Rodrigo Marcatti, CEO da Veedha Investimentos.

Bons números da economia ajudam Lula e Haddad nos projetos do governo, enquanto Rogério Ceron (abaixo) busca o equilíbrio para as reservas do Tesouro
(Valter Campanato/Agência Brasil)

É por isso que o secretário do Tesouro, Rogério Ceron, apesar de ter definido como meta preservar ao máximo esse número mágico de R$ 1 trilhão, vê como desafio a manutenção de uma cifra tão elevada diante da necessidade de promover o crescimento dos gastos público.

“O colchão é feito para ser usado, não tem sentido ele ficar num patamar tão elevado. Esse é o ponto principal. Ele custa também”, disse Ceron, em uma entrevista ao jornal Valor.

Segundo ele, é esperada uma queda do colchão de liquidez para algo em torno de R$ 800 bilhões ou R$ 900 bilhões nos próximos meses, em razão dos juros altos e devido ao elevado nível de vencimentos, mas o objetivo é que seja recomposto logo em seguida.

Em junho, o colchão de liquidez ficou em R$ 1,118 trilhão, o suficiente para cobrir 8,52 meses de vencimentos de títulos à frente. O valor está bem acima do recomendado, de três a seis meses.

A combinação de cofre cheio, melhora generalizada dos números da economia e até elevação do rating do Brasil pela agência Fitch encorajou o ministro da Fazenda, Fernando Haddad, a prever que o Brasil pode conquistar o grau de investimento (investment grade) até o fim do mandato do presidente Luiz Inácio Lula da Silva. Em entrevista ao site Metrópoles, na quarta-feira (26), ele garantiu que o governo está determinado a recompor a base fiscal.

Selic sob ataque

O cenário favorável para a economia, somado à robustez das reservas do Tesouro, coloca ainda mais pressão nos ombros do Banco Central por uma redução da taxa básica de juros nas próximas reuniões do Comitê de Política Monetária (Copom).

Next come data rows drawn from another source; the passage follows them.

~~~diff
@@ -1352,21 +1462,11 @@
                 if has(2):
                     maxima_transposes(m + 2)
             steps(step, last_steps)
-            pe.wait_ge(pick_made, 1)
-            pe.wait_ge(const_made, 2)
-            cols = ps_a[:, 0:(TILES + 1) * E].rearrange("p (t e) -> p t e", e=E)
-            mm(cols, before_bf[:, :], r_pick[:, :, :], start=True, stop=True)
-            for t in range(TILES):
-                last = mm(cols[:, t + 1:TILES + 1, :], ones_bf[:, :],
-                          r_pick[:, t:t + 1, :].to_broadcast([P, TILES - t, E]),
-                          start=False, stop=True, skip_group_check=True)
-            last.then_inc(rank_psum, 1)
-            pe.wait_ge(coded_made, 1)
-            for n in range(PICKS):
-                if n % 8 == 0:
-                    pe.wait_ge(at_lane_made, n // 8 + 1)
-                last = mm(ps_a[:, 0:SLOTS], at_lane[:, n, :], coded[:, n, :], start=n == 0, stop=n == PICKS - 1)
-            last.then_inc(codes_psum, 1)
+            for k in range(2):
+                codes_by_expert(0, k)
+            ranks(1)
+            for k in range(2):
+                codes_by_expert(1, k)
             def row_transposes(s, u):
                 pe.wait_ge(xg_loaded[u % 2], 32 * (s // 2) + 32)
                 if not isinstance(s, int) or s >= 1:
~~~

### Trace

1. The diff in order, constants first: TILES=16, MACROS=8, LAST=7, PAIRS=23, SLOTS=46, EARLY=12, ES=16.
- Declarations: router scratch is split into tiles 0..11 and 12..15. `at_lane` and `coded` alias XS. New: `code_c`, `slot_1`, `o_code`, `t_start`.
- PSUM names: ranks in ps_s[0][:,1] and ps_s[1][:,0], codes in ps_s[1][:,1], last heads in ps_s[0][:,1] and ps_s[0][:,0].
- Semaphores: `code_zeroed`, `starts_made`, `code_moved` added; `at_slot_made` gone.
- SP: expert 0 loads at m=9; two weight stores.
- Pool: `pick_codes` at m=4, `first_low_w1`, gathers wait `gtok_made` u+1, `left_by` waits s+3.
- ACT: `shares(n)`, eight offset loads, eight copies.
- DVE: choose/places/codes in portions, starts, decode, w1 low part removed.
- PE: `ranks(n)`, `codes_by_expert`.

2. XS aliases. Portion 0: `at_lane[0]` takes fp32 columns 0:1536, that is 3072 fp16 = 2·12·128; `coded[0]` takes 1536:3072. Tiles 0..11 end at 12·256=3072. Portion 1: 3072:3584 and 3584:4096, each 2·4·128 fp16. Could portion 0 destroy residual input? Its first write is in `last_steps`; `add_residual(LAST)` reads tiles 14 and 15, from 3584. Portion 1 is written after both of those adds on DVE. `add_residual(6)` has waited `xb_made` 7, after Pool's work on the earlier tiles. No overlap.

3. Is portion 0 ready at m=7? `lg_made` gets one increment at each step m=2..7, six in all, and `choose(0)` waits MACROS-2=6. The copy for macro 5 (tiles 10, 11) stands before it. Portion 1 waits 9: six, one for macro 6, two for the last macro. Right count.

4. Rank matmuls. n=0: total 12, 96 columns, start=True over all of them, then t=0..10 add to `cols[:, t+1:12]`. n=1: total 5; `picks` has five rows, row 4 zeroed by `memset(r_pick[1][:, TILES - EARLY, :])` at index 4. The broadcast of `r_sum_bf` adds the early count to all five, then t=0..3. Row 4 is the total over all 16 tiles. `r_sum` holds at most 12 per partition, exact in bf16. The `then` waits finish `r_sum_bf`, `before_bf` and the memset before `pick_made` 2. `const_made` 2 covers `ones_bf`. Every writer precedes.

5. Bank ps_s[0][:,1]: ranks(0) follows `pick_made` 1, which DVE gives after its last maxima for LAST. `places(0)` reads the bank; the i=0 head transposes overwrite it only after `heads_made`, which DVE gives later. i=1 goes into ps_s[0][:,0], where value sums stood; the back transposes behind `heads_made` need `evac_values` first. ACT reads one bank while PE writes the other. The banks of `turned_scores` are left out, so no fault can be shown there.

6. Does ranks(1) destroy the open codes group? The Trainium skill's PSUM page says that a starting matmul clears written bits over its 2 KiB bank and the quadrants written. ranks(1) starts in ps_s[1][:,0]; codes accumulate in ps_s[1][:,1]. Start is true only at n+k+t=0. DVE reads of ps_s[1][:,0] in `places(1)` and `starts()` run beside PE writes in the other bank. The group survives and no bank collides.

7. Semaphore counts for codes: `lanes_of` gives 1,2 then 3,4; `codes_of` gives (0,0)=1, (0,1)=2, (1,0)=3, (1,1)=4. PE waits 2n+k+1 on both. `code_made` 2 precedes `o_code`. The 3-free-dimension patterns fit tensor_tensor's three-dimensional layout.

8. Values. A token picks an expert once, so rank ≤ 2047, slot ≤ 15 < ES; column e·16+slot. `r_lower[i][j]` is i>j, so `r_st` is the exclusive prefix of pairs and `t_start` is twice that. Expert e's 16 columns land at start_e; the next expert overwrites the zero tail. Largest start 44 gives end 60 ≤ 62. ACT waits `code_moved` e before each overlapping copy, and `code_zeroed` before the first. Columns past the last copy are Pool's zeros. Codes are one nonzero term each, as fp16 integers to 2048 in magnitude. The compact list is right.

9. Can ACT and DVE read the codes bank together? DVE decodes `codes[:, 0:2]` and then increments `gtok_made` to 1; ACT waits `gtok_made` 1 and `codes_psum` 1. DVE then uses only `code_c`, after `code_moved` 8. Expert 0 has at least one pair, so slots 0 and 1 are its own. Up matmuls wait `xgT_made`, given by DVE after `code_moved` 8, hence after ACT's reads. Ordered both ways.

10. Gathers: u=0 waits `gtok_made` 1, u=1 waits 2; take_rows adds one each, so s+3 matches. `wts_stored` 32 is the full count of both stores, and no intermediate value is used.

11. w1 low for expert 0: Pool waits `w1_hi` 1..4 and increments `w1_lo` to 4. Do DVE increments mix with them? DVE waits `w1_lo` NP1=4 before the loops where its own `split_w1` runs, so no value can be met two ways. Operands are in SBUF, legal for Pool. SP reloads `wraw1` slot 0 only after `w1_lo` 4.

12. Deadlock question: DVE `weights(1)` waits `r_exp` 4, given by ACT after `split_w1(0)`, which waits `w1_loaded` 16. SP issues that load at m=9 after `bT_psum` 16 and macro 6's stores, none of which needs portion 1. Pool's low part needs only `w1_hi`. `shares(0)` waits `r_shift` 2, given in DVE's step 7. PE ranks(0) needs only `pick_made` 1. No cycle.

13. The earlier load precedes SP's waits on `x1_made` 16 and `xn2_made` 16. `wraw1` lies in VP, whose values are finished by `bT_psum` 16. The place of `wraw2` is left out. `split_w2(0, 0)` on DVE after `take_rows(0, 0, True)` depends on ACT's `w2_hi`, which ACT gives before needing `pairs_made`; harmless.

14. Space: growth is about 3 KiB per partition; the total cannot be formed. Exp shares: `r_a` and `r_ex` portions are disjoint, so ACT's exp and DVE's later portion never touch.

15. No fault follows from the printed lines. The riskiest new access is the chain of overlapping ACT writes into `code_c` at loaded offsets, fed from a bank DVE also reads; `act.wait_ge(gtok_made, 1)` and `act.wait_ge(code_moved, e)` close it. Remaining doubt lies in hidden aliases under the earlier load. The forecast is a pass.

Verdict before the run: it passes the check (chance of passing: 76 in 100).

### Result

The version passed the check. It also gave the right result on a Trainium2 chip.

A razão é que Selic alta se justifica em ambientes de grande incerteza e alta volatilidade, realidade distante do que ocorre hoje, segundo a economista Paula Pena, da Fundação Getulio Vargas (FGV).

“O cenário econômico está muito positivo no Brasil. A Reforma Tributária, que vai facilitar muito a vida da indústria, e a expectativa de início de um ciclo de queda da taxa de juros, ajudam muito a elevar o otimismo”, afirmou.

Outro programa importante é o Desenrola, que vai retomar uma quantidade muito considerável de pessoas que vão voltar para o mercado consumidor, segundo ela. “O dólar está num patamar muito bom, as expectativas de crescimento do PIB beiram 3%”, disse.

Não bastassem todos esses argumentos contra os juros altos, a inflação está negativa. O Índice Nacional de Preços ao Consumidor Amplo (IPCA) ficou em -0,08% em junho, o menor índice para um mês desde 2017.

Os grupos alimentação e bebidas e transportes foram os que mais ajudaram a puxar os preços para baixo no período, segundo o IBGE.

Na avaliação do professor Jorge Cavalcanti, do Departamento de Análise Econômica da Faculdade de Ciências Econômicas da Universidade do Estado do Rio de Janeiro, o BC não terá muitos argumentos para manter a Selic no patamar atual de 13,75% ao ano.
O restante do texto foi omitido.